Friday, March 4, 2016

NEW JERSEY ESTATE ADMINISTRATION & LITIGATION: WHAT IS THE AUTHORITY OF AN EXECUTOR OR ADMINISTRATOR?


By: Justin M. Smigelsky, Esq.

Pursuant to New Jersey statute, the duties and power of an executor or administrator commence upon his or her appointment. In the event that the individual acts on behalf of the estate prior to appointment, he acts at his own risk; however, if the acts are beneficial to the estate, such power may relate back in time to ratify said acts.
 
All wills executed after September 4, 1968, confer upon every executor thereunder, in the absence of a contrary provision in the will or in a court order, a wide-ranging set of administrative powers authorizing him or her so to act, provided he or she acts in good faith and with reasonable discretion. Sometime, however, the testator may wish to limit, modify, or enlarge the powers conferred upon the executor – of course, if an individual passes away intestate (without a Last Will and Testament), this is not possible.

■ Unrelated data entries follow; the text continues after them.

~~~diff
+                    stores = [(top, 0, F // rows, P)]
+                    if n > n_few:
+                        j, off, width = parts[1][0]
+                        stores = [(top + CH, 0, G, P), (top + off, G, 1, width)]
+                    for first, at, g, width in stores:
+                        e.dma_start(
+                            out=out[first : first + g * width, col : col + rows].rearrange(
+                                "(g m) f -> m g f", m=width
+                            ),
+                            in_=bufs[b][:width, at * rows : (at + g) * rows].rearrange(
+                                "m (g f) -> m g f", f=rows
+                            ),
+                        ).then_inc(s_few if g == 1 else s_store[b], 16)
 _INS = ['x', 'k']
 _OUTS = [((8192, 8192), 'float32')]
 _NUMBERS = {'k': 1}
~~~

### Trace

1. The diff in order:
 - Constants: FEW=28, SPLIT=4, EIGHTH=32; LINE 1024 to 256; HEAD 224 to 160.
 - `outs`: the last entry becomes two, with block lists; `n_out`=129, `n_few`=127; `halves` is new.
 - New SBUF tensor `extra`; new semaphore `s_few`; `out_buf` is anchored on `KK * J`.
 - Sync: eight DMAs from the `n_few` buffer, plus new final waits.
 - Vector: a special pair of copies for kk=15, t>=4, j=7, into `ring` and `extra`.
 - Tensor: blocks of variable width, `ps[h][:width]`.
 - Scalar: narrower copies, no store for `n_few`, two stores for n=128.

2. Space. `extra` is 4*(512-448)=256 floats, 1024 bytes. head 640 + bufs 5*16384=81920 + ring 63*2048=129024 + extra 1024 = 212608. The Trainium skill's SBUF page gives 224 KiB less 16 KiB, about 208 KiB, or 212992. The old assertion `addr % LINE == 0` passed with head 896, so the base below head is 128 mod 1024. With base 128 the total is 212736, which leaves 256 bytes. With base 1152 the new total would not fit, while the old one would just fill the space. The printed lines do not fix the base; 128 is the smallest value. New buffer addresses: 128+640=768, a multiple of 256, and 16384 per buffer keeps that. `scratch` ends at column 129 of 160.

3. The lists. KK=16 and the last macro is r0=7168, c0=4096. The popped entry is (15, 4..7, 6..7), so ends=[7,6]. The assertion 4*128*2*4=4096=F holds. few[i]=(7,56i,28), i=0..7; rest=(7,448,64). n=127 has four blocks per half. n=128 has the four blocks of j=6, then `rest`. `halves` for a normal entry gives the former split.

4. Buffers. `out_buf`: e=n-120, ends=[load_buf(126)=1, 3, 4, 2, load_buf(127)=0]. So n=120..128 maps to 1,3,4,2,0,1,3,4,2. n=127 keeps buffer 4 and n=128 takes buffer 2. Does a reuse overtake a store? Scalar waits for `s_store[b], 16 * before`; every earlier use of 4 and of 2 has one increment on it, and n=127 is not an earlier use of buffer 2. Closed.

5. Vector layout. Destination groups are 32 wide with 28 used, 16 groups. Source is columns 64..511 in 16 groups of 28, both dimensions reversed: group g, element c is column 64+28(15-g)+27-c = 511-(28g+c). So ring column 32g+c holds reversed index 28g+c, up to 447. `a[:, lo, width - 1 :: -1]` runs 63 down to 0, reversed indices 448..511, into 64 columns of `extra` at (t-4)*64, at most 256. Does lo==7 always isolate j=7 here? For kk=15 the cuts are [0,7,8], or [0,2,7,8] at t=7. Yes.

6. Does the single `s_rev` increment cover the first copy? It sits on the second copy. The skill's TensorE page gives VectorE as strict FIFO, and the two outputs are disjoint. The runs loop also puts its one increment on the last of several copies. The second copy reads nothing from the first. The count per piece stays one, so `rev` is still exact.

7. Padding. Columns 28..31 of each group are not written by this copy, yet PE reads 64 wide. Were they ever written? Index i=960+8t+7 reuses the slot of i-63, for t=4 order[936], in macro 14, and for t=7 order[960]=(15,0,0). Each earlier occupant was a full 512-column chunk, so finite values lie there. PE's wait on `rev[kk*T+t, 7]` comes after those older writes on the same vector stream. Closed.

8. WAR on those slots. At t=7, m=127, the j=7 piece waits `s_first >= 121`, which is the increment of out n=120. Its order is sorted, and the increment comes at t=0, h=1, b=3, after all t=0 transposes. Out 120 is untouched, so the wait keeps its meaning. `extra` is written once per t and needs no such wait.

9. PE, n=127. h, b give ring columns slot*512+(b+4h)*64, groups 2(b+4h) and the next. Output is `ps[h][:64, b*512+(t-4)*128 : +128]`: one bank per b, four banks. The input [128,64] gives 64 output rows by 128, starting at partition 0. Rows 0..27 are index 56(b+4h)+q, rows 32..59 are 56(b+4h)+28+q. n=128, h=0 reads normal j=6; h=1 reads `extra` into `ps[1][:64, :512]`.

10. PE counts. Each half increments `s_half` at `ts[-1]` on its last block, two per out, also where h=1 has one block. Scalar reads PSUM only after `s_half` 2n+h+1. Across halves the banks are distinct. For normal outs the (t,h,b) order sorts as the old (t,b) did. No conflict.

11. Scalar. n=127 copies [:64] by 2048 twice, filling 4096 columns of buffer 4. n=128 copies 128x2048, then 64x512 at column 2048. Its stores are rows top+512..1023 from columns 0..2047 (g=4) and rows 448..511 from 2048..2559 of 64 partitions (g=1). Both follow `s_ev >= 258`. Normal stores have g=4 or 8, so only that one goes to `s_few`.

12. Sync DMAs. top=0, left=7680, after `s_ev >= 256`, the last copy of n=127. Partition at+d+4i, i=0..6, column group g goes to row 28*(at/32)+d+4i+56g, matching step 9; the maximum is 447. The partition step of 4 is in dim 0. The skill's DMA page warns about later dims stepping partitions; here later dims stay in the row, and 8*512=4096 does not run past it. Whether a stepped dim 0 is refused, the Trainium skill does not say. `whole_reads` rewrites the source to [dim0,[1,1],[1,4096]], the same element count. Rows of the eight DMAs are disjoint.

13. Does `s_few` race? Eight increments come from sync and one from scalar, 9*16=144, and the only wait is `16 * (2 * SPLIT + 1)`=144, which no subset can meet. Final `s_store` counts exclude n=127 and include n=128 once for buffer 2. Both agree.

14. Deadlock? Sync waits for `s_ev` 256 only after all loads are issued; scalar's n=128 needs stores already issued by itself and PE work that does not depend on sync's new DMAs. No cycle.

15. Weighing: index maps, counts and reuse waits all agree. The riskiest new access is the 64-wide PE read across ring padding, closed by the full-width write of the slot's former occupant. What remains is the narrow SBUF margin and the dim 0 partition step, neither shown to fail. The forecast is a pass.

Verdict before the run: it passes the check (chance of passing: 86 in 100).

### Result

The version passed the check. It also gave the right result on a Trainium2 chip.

Therefore, in accordance with N.J.S.A. 3B:14-23, unless otherwise limited by judgment, order, or the governing document, an executor or administrator shall have several powers including, but not limited to, the following:
  • To employ or compensate attorneys from estate funds for services rendered to the estate or to the fiduciary in performance of his or her duties;
  • To employ and compensate accountants from estate funds for services rendered to the estate or to the fiduciary in the performance of his or her duties;
  • To accept additions to the estate from sources other than the estate of the decedent;
  • To invest and reinvest assets of the estate in certain instances;
  • To effect and keep in force fire, rent, title, liability, casualty, or other insurance to protect estate property;
  • To take possession of, manage, sell, lease, or mortgage property owned by the estate, unless the property or any interest thereof is specifically disposed of;
  • To make repairs to estate property;
  • To execute and deliver agreements, assignments, bills of sale, contracts, deeds, notes, receipts, and any other instrument necessary or appropriate for the administration of the estate; and
  • To compromise, contest, or otherwise settle any claim in favor of the estate or fiduciary, or in favor of third persons and against the estate, including New Jersey Transfer Inheritance Tax, New Jersey and Federal Estate Tax, income and other taxes.

Additionally, the court having jurisdiction over the estate may authorize an executor or administrator to exercise any other power, or to disclaim any other power, if the court determines that such authorization is necessary for the proper administration of the estate.
 
In sum, in administering an estate, it is essential that the fiduciary understand the scope of his or her authority and, as permitted by statute, that the fiduciary retain an experienced attorney in the event he or she has any questions or concerns as to whether he or she is taking an appropriate course of action.

Because estate and trust administration and litigation requires specialized knowledge, you may wish to consult with an experienced attorney if you are either a fiduciary or beneficiary of an estate or trust. Specifically, you may wish to contact an attorney if you have questions regarding the probate process, administration of an estate or trust, fiduciary obligations, preparation of a formal or informal accounting, refunding bonds and releases, and the procedures for filing a formal accounting or exceptions thereto. This article is for information purposes only, and is neither legal advice nor the creation of an attorney client relationship.